Focusing once again on the mobile hydraulics sector, the moment has come to talk about equipment charging. Dynamically energizing the hydrostatic feed loop, a charge pump keeps the equipment responsive. After all, like it or not, hydraulic systems become less efficient as their circuits and circuit elements move away from the system’s prime charging unit. Consequently, a sound equipment charging solution will keep the gear’s closed loop nice and tight.

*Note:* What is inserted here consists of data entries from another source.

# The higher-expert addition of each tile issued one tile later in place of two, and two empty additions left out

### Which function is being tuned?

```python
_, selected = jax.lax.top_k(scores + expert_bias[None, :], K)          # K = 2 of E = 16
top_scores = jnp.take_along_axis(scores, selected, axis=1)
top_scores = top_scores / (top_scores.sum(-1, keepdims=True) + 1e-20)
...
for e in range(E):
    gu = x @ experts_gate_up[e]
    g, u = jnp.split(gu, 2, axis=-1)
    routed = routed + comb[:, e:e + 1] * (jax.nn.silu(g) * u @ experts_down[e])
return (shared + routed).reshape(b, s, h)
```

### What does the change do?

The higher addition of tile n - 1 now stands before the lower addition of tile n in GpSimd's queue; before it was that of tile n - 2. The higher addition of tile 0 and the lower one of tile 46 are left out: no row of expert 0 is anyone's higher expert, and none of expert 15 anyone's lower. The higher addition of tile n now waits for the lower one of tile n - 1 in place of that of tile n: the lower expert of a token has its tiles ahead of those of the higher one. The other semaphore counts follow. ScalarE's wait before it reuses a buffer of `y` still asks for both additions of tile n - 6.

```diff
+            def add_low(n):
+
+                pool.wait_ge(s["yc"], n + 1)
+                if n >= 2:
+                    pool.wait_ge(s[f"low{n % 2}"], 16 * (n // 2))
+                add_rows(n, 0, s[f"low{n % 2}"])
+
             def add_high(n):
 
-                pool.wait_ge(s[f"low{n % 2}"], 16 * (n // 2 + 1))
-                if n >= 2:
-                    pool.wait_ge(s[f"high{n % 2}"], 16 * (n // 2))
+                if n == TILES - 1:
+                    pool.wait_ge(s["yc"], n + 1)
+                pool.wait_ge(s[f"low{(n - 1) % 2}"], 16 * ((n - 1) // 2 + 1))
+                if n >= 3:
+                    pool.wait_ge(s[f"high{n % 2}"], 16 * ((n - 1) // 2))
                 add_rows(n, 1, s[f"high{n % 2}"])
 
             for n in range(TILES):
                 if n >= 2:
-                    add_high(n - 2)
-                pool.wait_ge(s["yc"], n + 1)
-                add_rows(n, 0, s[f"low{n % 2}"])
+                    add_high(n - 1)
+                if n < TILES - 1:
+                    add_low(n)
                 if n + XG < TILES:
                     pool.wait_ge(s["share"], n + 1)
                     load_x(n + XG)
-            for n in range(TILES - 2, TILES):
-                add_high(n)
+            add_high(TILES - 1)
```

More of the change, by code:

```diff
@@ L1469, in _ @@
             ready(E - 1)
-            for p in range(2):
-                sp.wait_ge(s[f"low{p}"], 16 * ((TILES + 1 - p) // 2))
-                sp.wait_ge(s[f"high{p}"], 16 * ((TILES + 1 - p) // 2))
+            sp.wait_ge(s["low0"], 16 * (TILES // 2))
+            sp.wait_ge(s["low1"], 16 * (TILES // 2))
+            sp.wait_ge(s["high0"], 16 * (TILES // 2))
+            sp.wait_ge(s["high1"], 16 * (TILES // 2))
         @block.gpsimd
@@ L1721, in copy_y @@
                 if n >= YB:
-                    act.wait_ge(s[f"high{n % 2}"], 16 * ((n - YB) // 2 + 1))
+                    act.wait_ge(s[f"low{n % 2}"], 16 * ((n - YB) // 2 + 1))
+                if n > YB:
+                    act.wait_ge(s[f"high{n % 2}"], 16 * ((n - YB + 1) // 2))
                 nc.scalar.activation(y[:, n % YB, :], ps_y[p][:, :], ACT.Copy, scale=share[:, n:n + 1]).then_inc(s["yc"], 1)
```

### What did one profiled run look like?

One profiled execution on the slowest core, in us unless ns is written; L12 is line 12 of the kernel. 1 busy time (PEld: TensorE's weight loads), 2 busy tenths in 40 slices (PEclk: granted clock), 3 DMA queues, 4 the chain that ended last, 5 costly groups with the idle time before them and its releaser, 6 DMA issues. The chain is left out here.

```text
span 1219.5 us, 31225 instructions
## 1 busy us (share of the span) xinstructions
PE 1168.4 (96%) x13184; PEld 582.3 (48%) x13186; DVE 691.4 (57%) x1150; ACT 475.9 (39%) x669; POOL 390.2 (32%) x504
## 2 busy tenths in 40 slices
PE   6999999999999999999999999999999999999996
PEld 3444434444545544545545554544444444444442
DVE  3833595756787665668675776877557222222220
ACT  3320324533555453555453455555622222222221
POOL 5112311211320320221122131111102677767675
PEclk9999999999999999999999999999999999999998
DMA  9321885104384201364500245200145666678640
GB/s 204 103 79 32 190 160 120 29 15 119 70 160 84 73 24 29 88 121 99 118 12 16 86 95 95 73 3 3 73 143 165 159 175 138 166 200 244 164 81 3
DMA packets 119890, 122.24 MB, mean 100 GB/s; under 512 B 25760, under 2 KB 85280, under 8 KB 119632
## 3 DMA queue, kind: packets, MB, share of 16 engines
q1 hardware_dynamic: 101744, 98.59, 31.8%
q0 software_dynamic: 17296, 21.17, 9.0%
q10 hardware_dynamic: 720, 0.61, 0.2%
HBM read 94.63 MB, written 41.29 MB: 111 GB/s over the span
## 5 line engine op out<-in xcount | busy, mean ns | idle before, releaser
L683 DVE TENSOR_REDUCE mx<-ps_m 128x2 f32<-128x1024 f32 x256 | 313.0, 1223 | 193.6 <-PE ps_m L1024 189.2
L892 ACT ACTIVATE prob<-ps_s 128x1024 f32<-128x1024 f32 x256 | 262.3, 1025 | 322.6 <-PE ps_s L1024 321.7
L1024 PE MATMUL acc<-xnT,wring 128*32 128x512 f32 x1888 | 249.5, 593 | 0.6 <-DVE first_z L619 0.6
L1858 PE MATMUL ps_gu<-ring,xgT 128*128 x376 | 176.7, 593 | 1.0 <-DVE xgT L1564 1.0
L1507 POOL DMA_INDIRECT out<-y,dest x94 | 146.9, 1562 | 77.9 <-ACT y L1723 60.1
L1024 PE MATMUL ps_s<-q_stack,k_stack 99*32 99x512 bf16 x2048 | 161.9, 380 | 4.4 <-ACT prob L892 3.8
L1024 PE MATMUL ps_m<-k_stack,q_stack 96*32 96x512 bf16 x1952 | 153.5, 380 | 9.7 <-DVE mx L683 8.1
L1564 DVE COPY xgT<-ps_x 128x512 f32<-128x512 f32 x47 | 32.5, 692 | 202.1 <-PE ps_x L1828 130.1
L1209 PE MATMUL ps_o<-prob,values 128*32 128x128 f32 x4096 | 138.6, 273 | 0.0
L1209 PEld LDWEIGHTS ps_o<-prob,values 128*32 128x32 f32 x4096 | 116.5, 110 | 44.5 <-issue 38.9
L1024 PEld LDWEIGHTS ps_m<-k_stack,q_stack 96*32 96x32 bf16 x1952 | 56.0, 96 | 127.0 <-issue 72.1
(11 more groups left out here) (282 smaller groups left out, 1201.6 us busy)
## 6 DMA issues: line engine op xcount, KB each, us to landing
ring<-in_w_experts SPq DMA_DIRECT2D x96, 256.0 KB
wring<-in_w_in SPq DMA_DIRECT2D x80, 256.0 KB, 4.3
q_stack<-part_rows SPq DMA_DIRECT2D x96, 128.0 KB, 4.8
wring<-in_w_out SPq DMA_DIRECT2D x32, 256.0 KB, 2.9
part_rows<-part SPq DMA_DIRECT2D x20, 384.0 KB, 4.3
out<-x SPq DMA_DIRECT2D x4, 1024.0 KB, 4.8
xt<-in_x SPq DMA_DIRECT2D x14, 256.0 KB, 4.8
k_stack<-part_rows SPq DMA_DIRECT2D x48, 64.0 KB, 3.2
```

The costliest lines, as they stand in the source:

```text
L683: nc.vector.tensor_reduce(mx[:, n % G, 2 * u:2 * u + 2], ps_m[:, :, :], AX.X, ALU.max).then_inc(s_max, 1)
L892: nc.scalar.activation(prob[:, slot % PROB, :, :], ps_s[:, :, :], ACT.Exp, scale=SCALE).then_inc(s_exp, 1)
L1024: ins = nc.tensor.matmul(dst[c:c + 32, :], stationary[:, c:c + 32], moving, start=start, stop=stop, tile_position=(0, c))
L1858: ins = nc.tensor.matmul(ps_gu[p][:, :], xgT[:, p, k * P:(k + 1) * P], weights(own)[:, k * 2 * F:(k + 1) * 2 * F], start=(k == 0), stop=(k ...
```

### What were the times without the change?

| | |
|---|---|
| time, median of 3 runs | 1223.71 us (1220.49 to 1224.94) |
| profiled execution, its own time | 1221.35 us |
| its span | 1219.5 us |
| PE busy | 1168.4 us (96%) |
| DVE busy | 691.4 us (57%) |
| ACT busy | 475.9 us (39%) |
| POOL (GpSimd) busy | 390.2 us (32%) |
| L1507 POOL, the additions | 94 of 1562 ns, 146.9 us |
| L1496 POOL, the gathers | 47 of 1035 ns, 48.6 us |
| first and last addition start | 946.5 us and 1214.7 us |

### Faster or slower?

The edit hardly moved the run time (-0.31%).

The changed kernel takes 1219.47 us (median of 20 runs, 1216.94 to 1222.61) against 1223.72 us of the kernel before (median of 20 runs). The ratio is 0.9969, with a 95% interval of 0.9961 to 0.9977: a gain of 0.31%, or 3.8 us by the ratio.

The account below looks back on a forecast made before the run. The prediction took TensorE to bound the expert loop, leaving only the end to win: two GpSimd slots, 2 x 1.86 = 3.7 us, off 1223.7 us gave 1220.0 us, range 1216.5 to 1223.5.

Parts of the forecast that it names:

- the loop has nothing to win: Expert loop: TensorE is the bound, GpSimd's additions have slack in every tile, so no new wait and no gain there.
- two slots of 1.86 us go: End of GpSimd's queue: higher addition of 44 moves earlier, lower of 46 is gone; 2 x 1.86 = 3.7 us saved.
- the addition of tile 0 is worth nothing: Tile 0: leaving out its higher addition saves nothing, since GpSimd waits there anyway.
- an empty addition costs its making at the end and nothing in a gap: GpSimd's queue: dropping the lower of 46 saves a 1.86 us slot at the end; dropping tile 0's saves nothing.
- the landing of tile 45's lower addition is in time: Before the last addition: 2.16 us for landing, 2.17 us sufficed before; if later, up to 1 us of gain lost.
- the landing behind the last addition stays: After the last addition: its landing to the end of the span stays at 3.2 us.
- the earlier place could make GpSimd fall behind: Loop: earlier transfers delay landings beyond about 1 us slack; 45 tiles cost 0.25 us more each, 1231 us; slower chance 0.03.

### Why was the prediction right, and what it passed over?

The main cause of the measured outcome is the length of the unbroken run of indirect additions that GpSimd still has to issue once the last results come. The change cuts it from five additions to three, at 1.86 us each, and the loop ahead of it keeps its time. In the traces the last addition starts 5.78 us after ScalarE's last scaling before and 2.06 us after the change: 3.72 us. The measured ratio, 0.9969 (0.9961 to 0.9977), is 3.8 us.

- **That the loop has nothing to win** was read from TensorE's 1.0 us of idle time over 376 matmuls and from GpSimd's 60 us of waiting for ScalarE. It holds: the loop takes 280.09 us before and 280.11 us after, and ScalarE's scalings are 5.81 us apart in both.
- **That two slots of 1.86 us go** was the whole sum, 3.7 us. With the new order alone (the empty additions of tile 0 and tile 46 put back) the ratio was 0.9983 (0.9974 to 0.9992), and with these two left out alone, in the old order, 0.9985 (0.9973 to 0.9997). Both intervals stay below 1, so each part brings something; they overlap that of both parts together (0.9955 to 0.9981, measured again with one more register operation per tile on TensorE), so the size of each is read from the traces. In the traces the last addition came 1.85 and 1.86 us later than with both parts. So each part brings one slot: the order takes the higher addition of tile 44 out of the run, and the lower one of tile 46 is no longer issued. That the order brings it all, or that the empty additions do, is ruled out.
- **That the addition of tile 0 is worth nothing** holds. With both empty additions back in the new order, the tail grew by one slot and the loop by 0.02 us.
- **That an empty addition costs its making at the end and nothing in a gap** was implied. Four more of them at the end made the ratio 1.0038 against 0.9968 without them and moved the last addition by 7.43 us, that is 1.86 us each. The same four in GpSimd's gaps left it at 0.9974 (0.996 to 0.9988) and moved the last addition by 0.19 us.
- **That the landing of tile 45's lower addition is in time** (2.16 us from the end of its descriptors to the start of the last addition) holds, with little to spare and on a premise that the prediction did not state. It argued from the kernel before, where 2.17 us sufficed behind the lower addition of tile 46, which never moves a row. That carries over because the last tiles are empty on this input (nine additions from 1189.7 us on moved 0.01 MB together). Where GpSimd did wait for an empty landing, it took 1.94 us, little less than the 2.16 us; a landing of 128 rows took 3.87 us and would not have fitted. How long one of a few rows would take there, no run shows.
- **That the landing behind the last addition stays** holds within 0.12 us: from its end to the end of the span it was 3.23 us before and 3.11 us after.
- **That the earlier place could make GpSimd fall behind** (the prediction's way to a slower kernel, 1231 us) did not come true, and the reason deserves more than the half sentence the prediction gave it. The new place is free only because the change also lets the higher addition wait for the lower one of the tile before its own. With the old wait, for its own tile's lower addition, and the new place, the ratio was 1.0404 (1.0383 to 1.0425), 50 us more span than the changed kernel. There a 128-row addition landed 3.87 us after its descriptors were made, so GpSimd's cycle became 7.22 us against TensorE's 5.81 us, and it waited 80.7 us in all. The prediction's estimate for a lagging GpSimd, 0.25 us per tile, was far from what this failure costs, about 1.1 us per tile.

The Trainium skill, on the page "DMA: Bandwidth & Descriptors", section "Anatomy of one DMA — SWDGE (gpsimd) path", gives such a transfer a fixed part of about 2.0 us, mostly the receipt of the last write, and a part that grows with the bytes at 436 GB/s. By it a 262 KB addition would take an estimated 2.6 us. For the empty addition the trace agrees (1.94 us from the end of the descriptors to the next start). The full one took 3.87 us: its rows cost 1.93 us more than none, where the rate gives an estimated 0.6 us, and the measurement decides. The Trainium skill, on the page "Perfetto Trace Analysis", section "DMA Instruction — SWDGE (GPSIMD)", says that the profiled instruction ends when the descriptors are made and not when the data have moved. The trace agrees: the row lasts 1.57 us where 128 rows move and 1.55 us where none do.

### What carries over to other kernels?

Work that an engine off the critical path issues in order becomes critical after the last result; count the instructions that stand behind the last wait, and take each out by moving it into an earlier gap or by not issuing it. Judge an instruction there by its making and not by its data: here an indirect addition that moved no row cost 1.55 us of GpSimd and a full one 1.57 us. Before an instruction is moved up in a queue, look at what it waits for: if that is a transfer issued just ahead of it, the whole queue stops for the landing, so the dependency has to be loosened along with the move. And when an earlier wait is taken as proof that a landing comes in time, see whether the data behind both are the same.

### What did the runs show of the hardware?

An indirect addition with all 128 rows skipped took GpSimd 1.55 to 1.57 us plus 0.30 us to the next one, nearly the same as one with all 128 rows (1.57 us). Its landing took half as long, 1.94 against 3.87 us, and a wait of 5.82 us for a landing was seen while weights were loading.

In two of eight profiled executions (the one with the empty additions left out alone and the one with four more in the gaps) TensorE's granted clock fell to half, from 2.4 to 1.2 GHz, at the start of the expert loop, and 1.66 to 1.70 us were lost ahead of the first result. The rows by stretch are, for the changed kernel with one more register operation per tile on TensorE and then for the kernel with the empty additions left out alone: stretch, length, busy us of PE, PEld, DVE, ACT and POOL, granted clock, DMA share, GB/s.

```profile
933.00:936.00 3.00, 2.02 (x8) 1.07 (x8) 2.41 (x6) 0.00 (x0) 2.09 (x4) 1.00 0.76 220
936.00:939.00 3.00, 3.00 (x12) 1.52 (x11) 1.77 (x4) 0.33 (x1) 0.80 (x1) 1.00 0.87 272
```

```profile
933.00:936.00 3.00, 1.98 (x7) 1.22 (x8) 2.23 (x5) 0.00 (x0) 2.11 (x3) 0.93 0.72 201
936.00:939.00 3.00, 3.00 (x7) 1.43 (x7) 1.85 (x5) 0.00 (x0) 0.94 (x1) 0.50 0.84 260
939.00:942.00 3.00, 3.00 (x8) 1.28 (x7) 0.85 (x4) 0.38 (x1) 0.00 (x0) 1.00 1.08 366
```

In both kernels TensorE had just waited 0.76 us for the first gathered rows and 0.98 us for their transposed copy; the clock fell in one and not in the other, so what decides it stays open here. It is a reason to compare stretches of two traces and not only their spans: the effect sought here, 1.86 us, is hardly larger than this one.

Reasons for Charging Correctly
Like a flagging muscle, a poorly charged hydraulic line functions like a tired limb. Equipment responsiveness is the cost here, so the charge pump must offset any and all system limitations. Moreover, fluid charging circuits tend to employ feedback controls, which ensure adequate “pushback” if the gear suffers from a performance-hindering system defect. Line leaks and actuator fatigue issues do develop over time, but a properly charged closed-loop will counteract such problems, at least for a time.
Keeping the Equipment Cool
The mechanical limbs of an excavator or crane are moving with maddening slowness because of the low charge. The gear lacks responsive control, plus it’s starting to overheat. Properly charged hydraulic circuits are, to use the musclebuilder’s term, “pumped up” with pure fluid power. If that powerhouse performance drops, then the fluid can’t act as a thermal conductor anymore. The oil can’t remove thermal energy and dissipate it elsewhere, so the equipment heats up and ages. Seals fail, the gear springs a leak, and hydrostatic efficiency sinks low.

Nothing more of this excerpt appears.